» SUPPLIED ENTRIES:
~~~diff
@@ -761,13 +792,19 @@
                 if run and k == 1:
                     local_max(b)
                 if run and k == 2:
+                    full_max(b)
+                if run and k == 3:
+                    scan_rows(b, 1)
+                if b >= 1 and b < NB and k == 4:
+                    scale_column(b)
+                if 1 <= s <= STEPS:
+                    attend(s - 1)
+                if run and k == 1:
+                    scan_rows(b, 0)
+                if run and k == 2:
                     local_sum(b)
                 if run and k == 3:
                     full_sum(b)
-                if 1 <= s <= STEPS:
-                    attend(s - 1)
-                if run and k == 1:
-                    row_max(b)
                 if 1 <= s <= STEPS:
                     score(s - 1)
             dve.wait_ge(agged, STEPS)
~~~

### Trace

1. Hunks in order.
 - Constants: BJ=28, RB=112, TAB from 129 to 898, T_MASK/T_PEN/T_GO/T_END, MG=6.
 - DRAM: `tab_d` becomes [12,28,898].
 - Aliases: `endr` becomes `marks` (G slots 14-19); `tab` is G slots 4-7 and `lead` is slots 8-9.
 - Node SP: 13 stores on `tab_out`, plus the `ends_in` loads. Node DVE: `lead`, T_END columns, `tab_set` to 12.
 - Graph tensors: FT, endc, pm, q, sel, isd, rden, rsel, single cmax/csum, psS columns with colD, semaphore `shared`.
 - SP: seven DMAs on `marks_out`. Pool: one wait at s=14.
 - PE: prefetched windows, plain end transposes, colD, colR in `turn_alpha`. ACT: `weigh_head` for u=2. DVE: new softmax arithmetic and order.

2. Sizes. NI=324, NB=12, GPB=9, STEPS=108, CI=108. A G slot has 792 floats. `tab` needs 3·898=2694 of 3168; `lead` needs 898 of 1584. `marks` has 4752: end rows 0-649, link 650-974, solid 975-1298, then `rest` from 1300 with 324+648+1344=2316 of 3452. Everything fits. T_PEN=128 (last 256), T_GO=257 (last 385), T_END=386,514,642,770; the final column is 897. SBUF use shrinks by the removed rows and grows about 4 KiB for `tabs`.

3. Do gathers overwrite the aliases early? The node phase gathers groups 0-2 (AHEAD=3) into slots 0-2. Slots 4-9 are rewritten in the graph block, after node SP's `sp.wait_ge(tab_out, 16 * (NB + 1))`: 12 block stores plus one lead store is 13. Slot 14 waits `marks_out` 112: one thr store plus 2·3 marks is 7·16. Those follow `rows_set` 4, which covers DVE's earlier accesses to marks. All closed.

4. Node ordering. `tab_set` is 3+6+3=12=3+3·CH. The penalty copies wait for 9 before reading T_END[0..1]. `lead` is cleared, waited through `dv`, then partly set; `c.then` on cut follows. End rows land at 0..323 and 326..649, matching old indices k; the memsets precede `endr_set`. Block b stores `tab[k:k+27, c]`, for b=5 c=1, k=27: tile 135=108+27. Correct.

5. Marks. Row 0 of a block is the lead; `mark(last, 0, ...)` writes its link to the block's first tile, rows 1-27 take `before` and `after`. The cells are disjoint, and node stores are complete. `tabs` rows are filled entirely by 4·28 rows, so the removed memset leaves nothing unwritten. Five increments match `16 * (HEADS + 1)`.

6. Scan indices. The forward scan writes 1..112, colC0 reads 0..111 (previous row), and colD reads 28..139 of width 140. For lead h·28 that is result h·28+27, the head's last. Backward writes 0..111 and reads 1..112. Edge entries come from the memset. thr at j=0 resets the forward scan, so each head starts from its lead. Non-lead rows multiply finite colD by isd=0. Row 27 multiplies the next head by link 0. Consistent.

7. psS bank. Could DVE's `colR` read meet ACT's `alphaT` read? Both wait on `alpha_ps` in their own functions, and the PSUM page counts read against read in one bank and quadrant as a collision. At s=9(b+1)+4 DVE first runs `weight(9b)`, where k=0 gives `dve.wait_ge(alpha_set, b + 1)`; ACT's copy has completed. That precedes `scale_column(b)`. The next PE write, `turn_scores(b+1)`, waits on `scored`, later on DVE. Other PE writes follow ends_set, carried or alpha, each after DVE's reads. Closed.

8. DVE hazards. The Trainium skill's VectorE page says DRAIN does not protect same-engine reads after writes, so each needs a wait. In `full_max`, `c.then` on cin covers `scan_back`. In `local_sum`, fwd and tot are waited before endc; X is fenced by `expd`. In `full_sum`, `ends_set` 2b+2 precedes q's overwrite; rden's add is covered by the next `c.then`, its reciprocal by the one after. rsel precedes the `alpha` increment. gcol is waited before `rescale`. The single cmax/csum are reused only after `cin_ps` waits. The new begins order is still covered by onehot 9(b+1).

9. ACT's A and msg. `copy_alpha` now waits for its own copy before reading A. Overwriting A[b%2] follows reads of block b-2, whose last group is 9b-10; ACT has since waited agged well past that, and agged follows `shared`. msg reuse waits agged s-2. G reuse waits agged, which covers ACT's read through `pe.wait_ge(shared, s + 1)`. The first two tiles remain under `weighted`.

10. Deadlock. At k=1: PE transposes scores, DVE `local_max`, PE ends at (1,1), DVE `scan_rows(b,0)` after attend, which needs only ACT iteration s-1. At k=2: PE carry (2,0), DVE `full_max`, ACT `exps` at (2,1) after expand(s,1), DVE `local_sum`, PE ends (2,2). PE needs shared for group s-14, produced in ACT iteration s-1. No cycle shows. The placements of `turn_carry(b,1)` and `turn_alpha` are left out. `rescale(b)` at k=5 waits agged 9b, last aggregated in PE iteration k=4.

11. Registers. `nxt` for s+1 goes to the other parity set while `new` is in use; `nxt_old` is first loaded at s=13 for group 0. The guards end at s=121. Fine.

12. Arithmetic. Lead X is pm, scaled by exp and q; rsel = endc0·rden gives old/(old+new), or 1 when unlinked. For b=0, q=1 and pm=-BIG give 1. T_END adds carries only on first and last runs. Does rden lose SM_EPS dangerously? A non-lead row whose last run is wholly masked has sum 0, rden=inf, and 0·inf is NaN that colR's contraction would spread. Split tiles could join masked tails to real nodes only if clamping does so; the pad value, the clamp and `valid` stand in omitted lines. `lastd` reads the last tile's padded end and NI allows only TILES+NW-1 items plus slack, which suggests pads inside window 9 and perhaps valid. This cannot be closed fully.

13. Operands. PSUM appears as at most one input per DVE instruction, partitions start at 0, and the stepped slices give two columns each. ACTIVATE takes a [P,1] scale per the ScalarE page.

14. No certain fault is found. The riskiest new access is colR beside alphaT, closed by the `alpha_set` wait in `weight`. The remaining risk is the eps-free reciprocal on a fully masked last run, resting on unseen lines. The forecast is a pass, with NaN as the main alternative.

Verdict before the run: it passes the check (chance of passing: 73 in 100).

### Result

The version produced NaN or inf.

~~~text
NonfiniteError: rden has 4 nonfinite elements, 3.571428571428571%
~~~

» TRY IT: Give back the complete material, keeping every word exactly as written.

» REPLY:
~~~diff
@@ -761,13 +792,19 @@
                 if run and k == 1:
                     local_max(b)
                 if run and k == 2:
+                    full_max(b)
+                if run and k == 3:
+                    scan_rows(b, 1)
+                if b >= 1 and b < NB and k == 4:
+                    scale_column(b)
+                if 1 <= s <= STEPS:
+                    attend(s - 1)
+                if run and k == 1:
+                    scan_rows(b, 0)
+                if run and k == 2:
                     local_sum(b)
                 if run and k == 3:
                     full_sum(b)
-                if 1 <= s <= STEPS:
-                    attend(s - 1)
-                if run and k == 1:
-                    row_max(b)
                 if 1 <= s <= STEPS:
                     score(s - 1)
             dve.wait_ge(agged, STEPS)
~~~

### Trace

1. Hunks in order.
 - Constants: BJ=28, RB=112, TAB from 129 to 898, T_MASK/T_PEN/T_GO/T_END, MG=6.
 - DRAM: `tab_d` becomes [12,28,898].
 - Aliases: `endr` becomes `marks` (G slots 14-19); `tab` is G slots 4-7 and `lead` is slots 8-9.
 - Node SP: 13 stores on `tab_out`, plus the `ends_in` loads. Node DVE: `lead`, T_END columns, `tab_set` to 12.
 - Graph tensors: FT, endc, pm, q, sel, isd, rden, rsel, single cmax/csum, psS columns with colD, semaphore `shared`.
 - SP: seven DMAs on `marks_out`. Pool: one wait at s=14.
 - PE: prefetched windows, plain end transposes, colD, colR in `turn_alpha`. ACT: `weigh_head` for u=2. DVE: new softmax arithmetic and order.

2. Sizes. NI=324, NB=12, GPB=9, STEPS=108, CI=108. A G slot has 792 floats. `tab` needs 3·898=2694 of 3168; `lead` needs 898 of 1584. `marks` has 4752: end rows 0-649, link 650-974, solid 975-1298, then `rest` from 1300 with 324+648+1344=2316 of 3452. Everything fits. T_PEN=128 (last 256), T_GO=257 (last 385), T_END=386,514,642,770; the final column is 897. SBUF use shrinks by the removed rows and grows about 4 KiB for `tabs`.

3. Do gathers overwrite the aliases early? The node phase gathers groups 0-2 (AHEAD=3) into slots 0-2. Slots 4-9 are rewritten in the graph block, after node SP's `sp.wait_ge(tab_out, 16 * (NB + 1))`: 12 block stores plus one lead store is 13. Slot 14 waits `marks_out` 112: one thr store plus 2·3 marks is 7·16. Those follow `rows_set` 4, which covers DVE's earlier accesses to marks. All closed.

4. Node ordering. `tab_set` is 3+6+3=12=3+3·CH. The penalty copies wait for 9 before reading T_END[0..1]. `lead` is cleared, waited through `dv`, then partly set; `c.then` on cut follows. End rows land at 0..323 and 326..649, matching old indices k; the memsets precede `endr_set`. Block b stores `tab[k:k+27, c]`, for b=5 c=1, k=27: tile 135=108+27. Correct.

5. Marks. Row 0 of a block is the lead; `mark(last, 0, ...)` writes its link to the block's first tile, rows 1-27 take `before` and `after`. The cells are disjoint, and node stores are complete. `tabs` rows are filled entirely by 4·28 rows, so the removed memset leaves nothing unwritten. Five increments match `16 * (HEADS + 1)`.

6. Scan indices. The forward scan writes 1..112, colC0 reads 0..111 (previous row), and colD reads 28..139 of width 140. For lead h·28 that is result h·28+27, the head's last. Backward writes 0..111 and reads 1..112. Edge entries come from the memset. thr at j=0 resets the forward scan, so each head starts from its lead. Non-lead rows multiply finite colD by isd=0. Row 27 multiplies the next head by link 0. Consistent.

7. psS bank. Could DVE's `colR` read meet ACT's `alphaT` read? Both wait on `alpha_ps` in their own functions, and the PSUM page counts read against read in one bank and quadrant as a collision. At s=9(b+1)+4 DVE first runs `weight(9b)`, where k=0 gives `dve.wait_ge(alpha_set, b + 1)`; ACT's copy has completed. That precedes `scale_column(b)`. The next PE write, `turn_scores(b+1)`, waits on `scored`, later on DVE. Other PE writes follow ends_set, carried or alpha, each after DVE's reads. Closed.

8. DVE hazards. The Trainium skill's VectorE page says DRAIN does not protect same-engine reads after writes, so each needs a wait. In `full_max`, `c.then` on cin covers `scan_back`. In `local_sum`, fwd and tot are waited before endc; X is fenced by `expd`. In `full_sum`, `ends_set` 2b+2 precedes q's overwrite; rden's add is covered by the next `c.then`, its reciprocal by the one after. rsel precedes the `alpha` increment. gcol is waited before `rescale`. The single cmax/csum are reused only after `cin_ps` waits. The new begins order is still covered by onehot 9(b+1).

9. ACT's A and msg. `copy_alpha` now waits for its own copy before reading A. Overwriting A[b%2] follows reads of block b-2, whose last group is 9b-10; ACT has since waited agged well past that, and agged follows `shared`. msg reuse waits agged s-2. G reuse waits agged, which covers ACT's read through `pe.wait_ge(shared, s + 1)`. The first two tiles remain under `weighted`.

10. Deadlock. At k=1: PE transposes scores, DVE `local_max`, PE ends at (1,1), DVE `scan_rows(b,0)` after attend, which needs only ACT iteration s-1. At k=2: PE carry (2,0), DVE `full_max`, ACT `exps` at (2,1) after expand(s,1), DVE `local_sum`, PE ends (2,2). PE needs shared for group s-14, produced in ACT iteration s-1. No cycle shows. The placements of `turn_carry(b,1)` and `turn_alpha` are left out. `rescale(b)` at k=5 waits agged 9b, last aggregated in PE iteration k=4.

11. Registers. `nxt` for s+1 goes to the other parity set while `new` is in use; `nxt_old` is first loaded at s=13 for group 0. The guards end at s=121. Fine.

12. Arithmetic. Lead X is pm, scaled by exp and q; rsel = endc0·rden gives old/(old+new), or 1 when unlinked. For b=0, q=1 and pm=-BIG give 1. T_END adds carries only on first and last runs. Does rden lose SM_EPS dangerously? A non-lead row whose last run is wholly masked has sum 0, rden=inf, and 0·inf is NaN that colR's contraction would spread. Split tiles could join masked tails to real nodes only if clamping does so; the pad value, the clamp and `valid` stand in omitted lines. `lastd` reads the last tile's padded end and NI allows only TILES+NW-1 items plus slack, which suggests pads inside window 9 and perhaps valid. This cannot be closed fully.

13. Operands. PSUM appears as at most one input per DVE instruction, partitions start at 0, and the stepped slices give two columns each. ACTIVATE takes a [P,1] scale per the ScalarE page.

14. No certain fault is found. The riskiest new access is colR beside alphaT, closed by the `alpha_set` wait in `weight`. The remaining risk is the eps-free reciprocal on a fully masked last run, resting on unseen lines. The forecast is a pass, with NaN as the main alternative.

Verdict before the run: it passes the check (chance of passing: 73 in 100).

### Result

The version produced NaN or inf.

~~~text
NonfiniteError: rden has 4 nonfinite elements, 3.571428571428571%
~~~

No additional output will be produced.